Mit 1300 Passagieren war die Jungfernfahrt nur gut zur Hälfte ausgebucht. Wer mitfuhr, fühlte sich elitär - und sicher. Schließlich hatte das Schiff einen zweifachen Boden und Schotten, die ein leckgeschlagenes Segment abtrennen konnten. Das Schiff war «das in Stahl genietete Selbstbewusstsein, den Naturgewalten gewachsen zu sein», schreibt der Marinehistoriker Thies Völker: «Alles schien mit Goldmark, Pfund Sterling oder Dollar manipulierbar zu sein, Gott und die Natur inklusive.» Der Rest ist Geschichte: Auf seiner Jungfernfahrt rammte das Schiff am 14. April 1912 einen Eisberg, durch die verhältnismäßig kleinen Lecks schossen schon in der ersten Stunde 25 000 Tonnen eiskaltes Wasser in das Schiff - zu viel für die Schotten. Die Zahl der Rettungsboote entsprach zwar den Vorschriften, zu wenige waren es dennoch. Von den 2200 Menschen an Bord der «Titanic» starben 1500. Unter den Toten auch ein Teil der Geldprominenz. John Jacob Astor IV, von einem Schornstein erschlagen, wurde identifiziert, weil im Smoking der Leiche die unglaubliche Summe von 4000 Dollar in bar gefunden wurde.

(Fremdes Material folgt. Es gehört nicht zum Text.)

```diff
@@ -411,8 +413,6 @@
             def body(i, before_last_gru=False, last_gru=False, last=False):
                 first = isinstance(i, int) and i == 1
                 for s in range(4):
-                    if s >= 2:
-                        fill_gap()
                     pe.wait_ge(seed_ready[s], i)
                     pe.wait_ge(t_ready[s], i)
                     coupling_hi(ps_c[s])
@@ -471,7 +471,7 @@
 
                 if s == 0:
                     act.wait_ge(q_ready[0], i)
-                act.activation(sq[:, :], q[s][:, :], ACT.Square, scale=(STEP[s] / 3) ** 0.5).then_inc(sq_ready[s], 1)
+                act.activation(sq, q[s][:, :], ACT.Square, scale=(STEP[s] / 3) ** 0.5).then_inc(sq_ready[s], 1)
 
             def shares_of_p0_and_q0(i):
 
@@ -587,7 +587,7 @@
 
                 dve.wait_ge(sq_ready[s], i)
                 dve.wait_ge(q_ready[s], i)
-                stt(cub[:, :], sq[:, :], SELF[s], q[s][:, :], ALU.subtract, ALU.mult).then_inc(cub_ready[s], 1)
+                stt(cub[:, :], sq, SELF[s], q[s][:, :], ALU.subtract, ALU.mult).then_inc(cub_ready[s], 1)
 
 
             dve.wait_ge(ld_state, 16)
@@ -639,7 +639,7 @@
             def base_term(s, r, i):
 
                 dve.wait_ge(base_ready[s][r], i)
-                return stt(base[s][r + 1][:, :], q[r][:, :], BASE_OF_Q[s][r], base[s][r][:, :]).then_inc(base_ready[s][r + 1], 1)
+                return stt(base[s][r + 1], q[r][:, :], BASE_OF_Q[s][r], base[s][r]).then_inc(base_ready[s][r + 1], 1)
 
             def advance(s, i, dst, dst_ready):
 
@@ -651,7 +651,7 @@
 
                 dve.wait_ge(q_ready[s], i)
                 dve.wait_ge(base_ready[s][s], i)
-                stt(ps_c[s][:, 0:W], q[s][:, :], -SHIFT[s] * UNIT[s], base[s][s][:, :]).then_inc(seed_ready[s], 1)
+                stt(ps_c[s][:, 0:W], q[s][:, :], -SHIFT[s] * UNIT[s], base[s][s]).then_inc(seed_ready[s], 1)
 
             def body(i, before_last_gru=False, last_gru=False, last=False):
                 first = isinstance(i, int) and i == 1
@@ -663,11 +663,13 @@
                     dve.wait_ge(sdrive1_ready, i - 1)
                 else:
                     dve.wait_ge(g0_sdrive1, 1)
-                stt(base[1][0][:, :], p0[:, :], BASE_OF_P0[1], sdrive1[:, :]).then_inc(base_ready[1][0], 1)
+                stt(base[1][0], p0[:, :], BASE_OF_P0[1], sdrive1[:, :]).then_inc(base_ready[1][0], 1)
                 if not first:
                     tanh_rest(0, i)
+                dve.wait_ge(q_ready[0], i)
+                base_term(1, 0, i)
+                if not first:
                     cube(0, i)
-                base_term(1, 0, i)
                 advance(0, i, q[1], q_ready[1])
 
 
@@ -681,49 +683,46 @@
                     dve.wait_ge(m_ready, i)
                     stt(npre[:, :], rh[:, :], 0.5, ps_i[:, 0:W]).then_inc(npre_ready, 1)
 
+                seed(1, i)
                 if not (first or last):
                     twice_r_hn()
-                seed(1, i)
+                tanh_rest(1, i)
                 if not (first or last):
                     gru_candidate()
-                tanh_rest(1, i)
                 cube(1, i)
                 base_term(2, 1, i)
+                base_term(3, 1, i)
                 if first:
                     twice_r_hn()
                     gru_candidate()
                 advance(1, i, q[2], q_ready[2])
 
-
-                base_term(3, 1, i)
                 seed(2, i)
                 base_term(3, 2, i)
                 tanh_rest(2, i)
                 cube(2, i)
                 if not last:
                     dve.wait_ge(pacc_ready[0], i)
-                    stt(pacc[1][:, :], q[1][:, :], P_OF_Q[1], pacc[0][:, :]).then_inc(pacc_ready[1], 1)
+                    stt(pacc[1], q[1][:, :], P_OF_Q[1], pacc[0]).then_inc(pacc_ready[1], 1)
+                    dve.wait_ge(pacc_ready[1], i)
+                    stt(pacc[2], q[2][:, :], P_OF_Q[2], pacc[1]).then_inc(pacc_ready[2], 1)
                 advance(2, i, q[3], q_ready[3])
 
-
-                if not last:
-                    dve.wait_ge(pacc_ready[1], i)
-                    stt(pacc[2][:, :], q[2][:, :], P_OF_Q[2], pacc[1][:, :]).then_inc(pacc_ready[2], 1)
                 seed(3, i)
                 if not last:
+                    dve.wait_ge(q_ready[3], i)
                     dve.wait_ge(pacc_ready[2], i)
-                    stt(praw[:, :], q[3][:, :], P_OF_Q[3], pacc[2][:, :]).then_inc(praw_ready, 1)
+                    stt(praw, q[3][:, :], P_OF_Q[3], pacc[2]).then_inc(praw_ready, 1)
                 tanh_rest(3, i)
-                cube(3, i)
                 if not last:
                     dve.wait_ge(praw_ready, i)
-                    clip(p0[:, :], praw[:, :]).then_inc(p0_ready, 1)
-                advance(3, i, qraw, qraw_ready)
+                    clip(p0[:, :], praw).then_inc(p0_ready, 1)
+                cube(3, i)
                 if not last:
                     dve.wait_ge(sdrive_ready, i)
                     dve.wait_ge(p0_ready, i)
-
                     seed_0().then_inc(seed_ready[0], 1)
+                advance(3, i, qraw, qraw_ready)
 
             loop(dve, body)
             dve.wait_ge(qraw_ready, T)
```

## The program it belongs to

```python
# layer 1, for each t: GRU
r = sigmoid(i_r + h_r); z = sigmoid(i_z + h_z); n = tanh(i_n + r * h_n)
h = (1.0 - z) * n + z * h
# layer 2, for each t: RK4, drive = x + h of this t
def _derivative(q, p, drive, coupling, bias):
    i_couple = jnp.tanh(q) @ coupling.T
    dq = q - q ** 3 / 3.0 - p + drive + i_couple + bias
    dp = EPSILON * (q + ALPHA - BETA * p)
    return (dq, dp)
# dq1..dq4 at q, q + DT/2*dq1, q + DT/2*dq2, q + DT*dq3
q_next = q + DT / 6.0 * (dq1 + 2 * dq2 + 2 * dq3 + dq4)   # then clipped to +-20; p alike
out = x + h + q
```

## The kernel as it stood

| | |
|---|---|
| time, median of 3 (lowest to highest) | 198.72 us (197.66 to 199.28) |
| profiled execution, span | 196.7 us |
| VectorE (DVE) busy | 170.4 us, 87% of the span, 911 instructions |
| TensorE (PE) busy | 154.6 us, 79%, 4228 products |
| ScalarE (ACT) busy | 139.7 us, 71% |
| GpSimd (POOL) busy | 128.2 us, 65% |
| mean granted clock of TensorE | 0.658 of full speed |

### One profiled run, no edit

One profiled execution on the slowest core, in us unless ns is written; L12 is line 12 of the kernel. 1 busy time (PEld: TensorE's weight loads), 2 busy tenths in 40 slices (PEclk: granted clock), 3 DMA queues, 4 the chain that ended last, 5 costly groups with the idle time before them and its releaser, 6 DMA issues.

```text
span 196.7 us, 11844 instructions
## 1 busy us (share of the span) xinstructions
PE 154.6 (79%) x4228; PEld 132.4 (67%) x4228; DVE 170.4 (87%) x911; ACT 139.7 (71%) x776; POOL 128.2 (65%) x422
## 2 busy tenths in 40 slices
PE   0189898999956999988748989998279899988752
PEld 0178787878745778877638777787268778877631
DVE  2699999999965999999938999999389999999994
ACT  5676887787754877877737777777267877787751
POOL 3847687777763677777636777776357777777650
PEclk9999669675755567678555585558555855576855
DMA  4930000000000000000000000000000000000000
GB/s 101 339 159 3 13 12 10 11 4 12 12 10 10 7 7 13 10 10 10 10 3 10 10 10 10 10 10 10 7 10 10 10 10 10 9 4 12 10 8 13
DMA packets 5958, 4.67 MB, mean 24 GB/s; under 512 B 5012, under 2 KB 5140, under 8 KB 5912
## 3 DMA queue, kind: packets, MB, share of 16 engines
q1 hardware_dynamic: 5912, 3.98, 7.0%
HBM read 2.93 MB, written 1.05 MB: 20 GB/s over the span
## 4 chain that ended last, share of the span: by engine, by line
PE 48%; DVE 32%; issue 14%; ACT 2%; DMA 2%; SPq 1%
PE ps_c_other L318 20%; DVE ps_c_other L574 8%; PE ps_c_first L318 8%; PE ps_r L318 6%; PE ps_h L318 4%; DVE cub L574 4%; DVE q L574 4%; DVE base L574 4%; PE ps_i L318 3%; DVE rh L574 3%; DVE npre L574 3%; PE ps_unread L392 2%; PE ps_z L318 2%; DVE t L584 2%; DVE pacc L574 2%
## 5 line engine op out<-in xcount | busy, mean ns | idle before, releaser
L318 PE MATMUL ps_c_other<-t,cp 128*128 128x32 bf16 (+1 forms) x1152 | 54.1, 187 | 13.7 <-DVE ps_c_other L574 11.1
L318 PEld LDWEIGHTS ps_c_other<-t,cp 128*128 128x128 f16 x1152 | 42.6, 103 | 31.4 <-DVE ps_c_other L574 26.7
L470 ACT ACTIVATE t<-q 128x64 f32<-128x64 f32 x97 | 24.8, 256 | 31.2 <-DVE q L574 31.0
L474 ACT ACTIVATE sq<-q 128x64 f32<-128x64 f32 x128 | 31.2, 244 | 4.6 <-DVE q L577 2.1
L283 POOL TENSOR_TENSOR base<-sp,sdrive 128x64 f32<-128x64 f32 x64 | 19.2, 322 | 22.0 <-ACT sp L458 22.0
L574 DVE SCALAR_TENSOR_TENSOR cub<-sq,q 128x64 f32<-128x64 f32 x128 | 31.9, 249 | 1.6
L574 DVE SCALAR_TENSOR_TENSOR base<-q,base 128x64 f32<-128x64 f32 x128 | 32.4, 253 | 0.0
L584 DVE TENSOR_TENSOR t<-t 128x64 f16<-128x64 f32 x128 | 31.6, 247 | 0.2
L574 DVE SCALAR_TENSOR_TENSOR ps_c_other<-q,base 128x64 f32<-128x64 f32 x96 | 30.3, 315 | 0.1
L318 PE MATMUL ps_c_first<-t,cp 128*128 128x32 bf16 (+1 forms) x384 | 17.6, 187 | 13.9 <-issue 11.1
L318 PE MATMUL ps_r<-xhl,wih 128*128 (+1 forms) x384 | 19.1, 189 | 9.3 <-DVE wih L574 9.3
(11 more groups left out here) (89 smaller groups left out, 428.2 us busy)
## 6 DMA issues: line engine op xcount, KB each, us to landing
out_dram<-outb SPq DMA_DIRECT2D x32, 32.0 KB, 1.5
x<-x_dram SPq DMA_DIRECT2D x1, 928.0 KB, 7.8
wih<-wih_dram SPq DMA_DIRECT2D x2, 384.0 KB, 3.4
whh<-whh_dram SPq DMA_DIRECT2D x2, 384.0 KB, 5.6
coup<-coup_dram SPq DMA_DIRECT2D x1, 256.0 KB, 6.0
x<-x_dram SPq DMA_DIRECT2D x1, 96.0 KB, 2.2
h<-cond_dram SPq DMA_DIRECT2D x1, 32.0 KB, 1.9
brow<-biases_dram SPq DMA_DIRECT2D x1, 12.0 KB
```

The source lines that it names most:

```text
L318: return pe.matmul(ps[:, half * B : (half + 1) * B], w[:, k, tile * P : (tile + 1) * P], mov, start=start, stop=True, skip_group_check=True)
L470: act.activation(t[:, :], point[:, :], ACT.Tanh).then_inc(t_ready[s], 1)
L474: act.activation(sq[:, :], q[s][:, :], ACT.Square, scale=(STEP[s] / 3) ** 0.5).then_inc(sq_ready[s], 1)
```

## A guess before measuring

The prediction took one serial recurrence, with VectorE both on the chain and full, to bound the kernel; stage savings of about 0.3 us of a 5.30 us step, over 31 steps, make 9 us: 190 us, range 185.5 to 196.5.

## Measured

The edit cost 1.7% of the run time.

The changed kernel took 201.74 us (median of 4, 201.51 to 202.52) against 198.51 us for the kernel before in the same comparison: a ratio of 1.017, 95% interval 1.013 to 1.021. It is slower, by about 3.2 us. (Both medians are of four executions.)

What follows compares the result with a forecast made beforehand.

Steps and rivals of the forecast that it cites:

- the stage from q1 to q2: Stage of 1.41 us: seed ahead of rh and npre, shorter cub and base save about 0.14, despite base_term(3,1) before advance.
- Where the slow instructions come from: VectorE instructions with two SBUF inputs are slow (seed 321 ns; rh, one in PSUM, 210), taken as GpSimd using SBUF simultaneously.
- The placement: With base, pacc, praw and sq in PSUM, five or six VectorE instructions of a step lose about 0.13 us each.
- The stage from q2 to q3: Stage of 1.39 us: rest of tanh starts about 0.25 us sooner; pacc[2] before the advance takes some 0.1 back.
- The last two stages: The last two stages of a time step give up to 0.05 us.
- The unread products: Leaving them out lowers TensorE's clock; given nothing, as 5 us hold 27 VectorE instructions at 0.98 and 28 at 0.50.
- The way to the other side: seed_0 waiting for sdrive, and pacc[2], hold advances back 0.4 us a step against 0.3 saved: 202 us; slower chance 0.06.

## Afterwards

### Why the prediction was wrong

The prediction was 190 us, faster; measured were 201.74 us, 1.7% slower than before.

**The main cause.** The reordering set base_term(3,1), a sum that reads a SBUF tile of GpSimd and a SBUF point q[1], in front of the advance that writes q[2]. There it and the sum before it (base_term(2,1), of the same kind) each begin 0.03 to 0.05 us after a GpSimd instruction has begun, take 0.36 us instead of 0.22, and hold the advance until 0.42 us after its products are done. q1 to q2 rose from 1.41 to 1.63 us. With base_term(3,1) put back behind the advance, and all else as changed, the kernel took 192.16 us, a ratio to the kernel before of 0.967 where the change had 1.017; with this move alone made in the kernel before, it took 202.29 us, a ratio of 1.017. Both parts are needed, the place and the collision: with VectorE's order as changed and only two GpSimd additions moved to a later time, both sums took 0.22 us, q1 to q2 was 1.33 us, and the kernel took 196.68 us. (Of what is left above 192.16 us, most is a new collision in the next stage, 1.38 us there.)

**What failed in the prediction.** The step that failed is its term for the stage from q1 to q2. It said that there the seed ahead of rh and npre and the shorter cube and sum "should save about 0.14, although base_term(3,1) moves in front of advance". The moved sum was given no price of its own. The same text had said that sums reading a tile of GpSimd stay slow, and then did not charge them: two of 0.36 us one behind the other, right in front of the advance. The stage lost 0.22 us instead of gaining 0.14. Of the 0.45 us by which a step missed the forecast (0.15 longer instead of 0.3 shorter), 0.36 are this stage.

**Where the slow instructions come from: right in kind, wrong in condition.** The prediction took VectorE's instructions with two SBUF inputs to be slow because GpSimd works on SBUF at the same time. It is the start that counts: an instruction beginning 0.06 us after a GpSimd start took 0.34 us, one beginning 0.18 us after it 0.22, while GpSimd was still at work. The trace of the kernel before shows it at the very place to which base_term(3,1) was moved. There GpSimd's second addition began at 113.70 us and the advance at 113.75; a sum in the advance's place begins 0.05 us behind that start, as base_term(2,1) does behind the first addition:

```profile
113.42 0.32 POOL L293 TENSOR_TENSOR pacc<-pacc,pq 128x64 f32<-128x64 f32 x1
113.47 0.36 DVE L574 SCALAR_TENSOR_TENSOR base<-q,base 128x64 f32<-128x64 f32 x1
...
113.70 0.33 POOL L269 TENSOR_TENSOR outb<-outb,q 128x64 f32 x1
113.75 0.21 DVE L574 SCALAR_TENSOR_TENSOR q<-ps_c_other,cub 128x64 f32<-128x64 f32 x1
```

Der erste Film über die Tragödie wurde schon ein Jahr später gedreht. In der Hauptrolle: Dorothy Gibson, Überlebende der Katastrophe. Doch eigentlich hatte man alles schon 1898 nachlesen können. Da veröffentlichte ein Amerikaner namens Morgan Robertson die Geschichte eines Riesenschiffes, das als unsinkbar gilt, aber in einer Aprilnacht auf dem Weg nach New York einen Eisberg rammt und, weil zu wenige Rettungsboote an Bord sind, die meisten der 3000 Menschen an Bord mit in die eisige Tiefe reißt. Der Name des Romanschiffes: «Titan».